Mais ni sa mère, ni son petit frère ne le prit comme tel. Ils restèrent fermés. Dans son bonheur, la jeune fille ne se rendit pas compte qu'elle leur faisait du mal. Car, eux, ne pouvaient pas le voir. Ils ne la croyaient pas. Un jour, ne le supportant plus, Mme O'Bannon emmena sa fille voir un psychiatre. Le diagnostic tomba. La folie.
Et l'enfer s'ouvrit sous les pieds de Niamh. C'était le début. Le début de six années d'enfer. A être droguée de médicaments, soi-disant pour la soigner. Mais même si c'était atténué, Niamh pouvait toujours voir les fantômes. Les hallucinations. Le seul effet des médicaments fut de rendre son esprit brumeux, compliquant ainsi sa vie. Et les séjours en hôpital psychiatrique.
Ne pouvant se concentrer sereinement en classe, ses résultats scolaires en pâtirent. Et, quand elle souhaita prendre son indépendance, au soulagement de sa mère et de son frère, elle eut du mal à trouver du travail et, surtout, à le conserver. Sa mère ne cessait de le lui reprocher, ne se rendant pas compte que ce n'était pas la faute de sa fille. C'était à cause des médicaments qui lui étaient prescrits en trop grande quantité.
Un jour, alors qu'elle avait seize ans, son psychologue fut brusquement changé. Bien que contrariée au début, ce fut un soulagement au final. La prescription médicale se vit soulagée de plusieurs médicaments. Sa nouvelle psychologue lui trouva même un travail. Et, surtout, cela signa la fin de son calvaire. Et une révélation. Elle n'avait jamais était folle. Ce n'était pas des hallucinations. Elle voyait réellement des fantômes. Et elle n'était pas seule. Elle devint l'assistante d'un médium et, à ses côtés, put s'épanouir.
Avec la diminution de ses médicaments, son esprit devint plus clair, elle put ainsi mieux se concentrer en cours. Et donc améliorer ses résultats scolaires. A la satisfaction de sa mère qui fut ainsi fière de sa fille. Finie la déception maternelle. Mais ce n'est pas tout. Elle put se faire des amis. Ian d'abord, l'assistant de "M. Mu" comme il l'appelait affectueusement. Cécilia ensuite. Ainsi que Sean (le plus beau garçon du lycée) et Tomas (le meilleur ami de Sean). Tomas qui se révéla avoir un faible pour elle.
Elle trouva aussi l'amour. Bien que c'était compliqué. Elle était vivante.
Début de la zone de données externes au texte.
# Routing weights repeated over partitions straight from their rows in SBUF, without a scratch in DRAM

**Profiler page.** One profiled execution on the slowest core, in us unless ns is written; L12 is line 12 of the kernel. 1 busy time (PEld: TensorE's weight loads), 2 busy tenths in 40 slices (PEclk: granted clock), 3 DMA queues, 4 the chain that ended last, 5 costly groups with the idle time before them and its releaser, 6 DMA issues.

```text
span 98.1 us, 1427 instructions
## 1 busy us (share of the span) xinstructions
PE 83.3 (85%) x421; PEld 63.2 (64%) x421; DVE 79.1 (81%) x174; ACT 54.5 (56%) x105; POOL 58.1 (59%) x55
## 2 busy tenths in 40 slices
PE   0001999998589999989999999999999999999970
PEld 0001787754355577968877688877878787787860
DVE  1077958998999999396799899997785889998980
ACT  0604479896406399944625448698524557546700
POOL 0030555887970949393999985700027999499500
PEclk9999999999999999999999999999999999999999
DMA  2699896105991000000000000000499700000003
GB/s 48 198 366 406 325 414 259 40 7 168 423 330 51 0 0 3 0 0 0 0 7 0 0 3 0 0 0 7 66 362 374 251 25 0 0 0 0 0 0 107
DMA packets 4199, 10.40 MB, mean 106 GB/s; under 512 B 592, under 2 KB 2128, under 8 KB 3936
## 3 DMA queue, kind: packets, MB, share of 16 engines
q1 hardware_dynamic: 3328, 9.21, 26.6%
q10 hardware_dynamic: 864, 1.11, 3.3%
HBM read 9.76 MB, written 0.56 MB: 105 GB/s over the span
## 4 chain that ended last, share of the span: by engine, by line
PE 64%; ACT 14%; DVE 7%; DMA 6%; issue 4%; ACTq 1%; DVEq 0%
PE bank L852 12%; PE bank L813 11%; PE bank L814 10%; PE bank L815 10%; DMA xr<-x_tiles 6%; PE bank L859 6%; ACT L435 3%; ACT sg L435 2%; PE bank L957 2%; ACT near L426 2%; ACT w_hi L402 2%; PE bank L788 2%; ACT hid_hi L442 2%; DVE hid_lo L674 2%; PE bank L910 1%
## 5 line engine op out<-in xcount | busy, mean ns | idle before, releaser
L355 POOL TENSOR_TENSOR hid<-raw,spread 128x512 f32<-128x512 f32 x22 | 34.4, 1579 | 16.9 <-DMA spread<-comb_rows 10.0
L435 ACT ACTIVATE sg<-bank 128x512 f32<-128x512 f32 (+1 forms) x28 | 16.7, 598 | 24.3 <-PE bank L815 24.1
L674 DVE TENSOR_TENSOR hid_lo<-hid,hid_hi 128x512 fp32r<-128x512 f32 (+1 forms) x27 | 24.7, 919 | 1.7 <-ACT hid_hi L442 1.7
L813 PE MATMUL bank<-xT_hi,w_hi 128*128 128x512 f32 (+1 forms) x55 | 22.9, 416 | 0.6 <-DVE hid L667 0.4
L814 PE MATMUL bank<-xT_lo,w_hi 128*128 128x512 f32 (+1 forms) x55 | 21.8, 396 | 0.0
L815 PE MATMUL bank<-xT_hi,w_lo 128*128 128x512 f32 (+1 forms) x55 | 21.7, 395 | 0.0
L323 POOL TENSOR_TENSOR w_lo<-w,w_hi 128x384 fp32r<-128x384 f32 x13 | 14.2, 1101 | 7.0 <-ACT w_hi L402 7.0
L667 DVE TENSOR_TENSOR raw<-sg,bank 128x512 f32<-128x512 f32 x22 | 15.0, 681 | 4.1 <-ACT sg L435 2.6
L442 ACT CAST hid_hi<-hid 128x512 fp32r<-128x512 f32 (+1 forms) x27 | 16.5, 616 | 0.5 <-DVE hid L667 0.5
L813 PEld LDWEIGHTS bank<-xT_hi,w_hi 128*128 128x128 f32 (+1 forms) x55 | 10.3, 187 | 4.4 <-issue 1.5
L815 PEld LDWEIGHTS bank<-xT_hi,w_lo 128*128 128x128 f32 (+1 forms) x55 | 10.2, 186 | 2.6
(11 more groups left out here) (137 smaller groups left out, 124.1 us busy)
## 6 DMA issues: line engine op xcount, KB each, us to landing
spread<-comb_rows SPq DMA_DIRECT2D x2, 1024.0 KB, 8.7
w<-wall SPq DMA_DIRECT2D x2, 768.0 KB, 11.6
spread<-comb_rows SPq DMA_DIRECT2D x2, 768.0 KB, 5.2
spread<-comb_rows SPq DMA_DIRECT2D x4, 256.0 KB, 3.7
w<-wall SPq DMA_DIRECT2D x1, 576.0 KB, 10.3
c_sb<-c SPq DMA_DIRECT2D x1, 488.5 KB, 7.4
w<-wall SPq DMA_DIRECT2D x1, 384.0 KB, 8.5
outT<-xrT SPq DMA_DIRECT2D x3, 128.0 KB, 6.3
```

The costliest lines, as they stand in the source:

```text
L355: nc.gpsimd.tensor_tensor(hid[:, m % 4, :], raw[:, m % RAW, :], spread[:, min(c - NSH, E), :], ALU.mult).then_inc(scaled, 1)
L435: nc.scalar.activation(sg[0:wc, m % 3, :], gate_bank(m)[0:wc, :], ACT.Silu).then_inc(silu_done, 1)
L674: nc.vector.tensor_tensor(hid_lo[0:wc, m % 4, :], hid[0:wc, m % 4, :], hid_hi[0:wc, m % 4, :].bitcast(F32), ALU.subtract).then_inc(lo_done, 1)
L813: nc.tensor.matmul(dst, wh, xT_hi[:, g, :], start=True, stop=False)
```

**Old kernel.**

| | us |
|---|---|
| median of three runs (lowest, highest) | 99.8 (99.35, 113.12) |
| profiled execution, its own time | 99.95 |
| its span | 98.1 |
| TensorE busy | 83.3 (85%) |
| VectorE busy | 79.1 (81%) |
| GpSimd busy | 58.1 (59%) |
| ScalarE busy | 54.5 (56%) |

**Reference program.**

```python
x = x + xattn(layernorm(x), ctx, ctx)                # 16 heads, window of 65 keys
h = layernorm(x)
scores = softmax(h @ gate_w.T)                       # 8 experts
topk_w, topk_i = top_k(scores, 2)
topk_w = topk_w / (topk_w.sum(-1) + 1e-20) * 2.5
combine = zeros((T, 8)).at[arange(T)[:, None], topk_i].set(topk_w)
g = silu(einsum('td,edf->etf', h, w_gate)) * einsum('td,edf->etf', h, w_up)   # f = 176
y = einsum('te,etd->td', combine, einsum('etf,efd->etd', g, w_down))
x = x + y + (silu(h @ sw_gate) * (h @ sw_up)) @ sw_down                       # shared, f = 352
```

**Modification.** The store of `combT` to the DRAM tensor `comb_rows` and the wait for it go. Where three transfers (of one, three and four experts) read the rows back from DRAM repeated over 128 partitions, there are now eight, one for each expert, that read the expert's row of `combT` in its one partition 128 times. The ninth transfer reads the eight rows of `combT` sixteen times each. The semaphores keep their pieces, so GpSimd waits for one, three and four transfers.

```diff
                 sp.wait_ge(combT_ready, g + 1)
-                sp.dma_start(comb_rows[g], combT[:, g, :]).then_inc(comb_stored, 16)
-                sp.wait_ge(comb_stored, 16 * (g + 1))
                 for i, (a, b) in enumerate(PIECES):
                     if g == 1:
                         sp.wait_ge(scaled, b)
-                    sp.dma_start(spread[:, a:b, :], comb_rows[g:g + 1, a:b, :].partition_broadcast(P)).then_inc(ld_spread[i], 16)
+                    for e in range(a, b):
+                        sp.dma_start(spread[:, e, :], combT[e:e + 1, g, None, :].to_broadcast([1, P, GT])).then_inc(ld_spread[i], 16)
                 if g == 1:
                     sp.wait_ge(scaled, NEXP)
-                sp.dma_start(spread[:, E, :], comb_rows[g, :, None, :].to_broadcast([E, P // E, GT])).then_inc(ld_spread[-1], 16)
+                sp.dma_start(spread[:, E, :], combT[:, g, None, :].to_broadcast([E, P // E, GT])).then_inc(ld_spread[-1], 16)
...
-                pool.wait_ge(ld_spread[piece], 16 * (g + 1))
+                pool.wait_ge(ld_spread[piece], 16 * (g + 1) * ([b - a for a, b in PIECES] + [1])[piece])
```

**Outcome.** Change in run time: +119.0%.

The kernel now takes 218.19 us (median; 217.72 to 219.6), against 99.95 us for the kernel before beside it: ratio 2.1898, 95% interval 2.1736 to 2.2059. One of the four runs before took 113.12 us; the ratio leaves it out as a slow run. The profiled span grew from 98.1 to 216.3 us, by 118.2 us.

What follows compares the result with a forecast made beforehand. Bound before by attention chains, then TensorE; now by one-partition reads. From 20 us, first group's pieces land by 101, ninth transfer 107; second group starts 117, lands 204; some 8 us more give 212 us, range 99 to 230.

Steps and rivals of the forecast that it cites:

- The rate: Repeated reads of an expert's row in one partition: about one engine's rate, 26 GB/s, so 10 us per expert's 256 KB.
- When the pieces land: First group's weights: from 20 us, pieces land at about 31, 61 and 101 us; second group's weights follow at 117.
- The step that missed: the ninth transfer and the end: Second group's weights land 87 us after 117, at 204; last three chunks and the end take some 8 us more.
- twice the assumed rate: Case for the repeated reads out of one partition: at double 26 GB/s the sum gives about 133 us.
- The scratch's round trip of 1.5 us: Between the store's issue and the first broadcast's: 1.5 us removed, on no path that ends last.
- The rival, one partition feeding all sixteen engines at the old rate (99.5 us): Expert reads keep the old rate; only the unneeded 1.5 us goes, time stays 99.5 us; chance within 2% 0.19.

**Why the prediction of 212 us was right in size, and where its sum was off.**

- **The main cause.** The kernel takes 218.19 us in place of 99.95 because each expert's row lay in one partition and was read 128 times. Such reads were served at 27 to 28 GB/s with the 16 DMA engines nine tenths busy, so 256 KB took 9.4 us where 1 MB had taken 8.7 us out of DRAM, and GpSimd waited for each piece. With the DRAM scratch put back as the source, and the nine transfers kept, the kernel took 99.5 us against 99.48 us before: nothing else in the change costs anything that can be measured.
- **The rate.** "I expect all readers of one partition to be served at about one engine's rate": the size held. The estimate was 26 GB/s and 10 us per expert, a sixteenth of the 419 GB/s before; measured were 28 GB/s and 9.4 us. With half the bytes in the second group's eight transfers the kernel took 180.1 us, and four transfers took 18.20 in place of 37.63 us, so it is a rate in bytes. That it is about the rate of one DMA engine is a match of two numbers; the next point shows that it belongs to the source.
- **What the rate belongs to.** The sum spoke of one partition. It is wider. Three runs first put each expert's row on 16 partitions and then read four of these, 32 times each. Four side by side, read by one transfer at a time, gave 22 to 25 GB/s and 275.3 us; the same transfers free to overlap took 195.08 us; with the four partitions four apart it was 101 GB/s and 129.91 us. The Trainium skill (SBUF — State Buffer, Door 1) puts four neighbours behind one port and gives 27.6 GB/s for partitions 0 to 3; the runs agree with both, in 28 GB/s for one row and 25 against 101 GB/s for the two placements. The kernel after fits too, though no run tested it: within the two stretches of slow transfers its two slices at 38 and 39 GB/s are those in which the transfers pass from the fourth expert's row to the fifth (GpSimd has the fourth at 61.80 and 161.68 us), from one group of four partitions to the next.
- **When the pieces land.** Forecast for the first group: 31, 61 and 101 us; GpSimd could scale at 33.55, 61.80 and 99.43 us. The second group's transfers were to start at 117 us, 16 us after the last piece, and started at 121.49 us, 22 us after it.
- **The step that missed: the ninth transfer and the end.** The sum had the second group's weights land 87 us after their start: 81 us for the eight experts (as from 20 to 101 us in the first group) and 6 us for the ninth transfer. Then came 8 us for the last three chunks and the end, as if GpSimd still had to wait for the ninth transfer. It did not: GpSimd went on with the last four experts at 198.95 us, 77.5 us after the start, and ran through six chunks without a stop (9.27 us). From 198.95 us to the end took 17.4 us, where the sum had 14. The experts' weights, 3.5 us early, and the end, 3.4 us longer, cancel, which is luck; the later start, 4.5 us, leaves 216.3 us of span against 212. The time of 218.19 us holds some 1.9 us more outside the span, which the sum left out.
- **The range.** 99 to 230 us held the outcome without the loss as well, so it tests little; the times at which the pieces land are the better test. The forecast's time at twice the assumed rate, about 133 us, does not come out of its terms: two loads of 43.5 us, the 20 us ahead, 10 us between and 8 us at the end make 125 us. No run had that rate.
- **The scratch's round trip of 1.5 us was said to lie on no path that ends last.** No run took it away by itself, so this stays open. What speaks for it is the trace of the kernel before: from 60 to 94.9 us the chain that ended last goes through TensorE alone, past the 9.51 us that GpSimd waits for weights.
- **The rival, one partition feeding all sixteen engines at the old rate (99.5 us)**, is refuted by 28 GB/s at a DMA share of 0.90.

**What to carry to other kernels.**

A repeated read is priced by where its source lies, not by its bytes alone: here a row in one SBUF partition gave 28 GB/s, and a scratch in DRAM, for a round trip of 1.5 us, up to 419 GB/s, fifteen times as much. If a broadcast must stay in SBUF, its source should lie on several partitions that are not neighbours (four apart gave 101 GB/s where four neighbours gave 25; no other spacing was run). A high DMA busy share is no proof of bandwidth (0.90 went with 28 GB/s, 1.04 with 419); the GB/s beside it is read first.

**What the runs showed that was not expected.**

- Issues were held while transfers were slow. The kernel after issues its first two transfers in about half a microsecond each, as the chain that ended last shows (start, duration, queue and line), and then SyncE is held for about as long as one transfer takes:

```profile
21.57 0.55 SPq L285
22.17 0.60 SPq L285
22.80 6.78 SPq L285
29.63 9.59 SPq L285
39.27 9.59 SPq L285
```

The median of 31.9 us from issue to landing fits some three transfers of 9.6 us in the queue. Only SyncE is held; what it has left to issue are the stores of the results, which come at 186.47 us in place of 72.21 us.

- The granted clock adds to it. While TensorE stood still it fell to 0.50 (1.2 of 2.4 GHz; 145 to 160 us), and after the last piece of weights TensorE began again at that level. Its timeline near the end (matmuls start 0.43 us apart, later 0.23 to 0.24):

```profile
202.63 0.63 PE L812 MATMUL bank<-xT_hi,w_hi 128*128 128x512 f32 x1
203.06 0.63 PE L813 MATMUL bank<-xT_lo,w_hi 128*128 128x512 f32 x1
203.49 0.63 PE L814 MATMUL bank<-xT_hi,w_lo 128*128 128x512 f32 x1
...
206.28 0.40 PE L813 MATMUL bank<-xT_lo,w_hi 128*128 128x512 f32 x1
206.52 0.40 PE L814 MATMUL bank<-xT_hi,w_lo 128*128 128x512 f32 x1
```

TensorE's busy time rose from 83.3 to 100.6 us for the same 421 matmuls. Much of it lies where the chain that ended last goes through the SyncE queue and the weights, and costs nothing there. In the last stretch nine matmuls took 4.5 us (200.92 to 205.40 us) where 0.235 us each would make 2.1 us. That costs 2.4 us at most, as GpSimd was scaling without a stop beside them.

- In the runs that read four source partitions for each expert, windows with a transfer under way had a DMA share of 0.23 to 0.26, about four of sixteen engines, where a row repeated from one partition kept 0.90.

Jack, lui, était mort. Bien qu'il soit devenu un Cauchemar et, ainsi, avait quelques pouvoirs en plus par rapport aux autres esprits. Il les aidait d'ailleurs, son employeur et elle, quand il était question de faire face à des esprits.
Sa relation avec sa mère connut aussi une amélioration considérable. Mais son petit frère refusait toujours de la voir. Il lui faudrait être patiente. Du haut de ses seize ans, elle se rendait compte qu'elle lui avait fait du mal, plus jeune. Bien que ce soit involontaire, les blessures étaient néanmoins réelles. Il avait besoin de temps pour lui pardonner et, pourquoi pas, pour revenir auprès d'elle.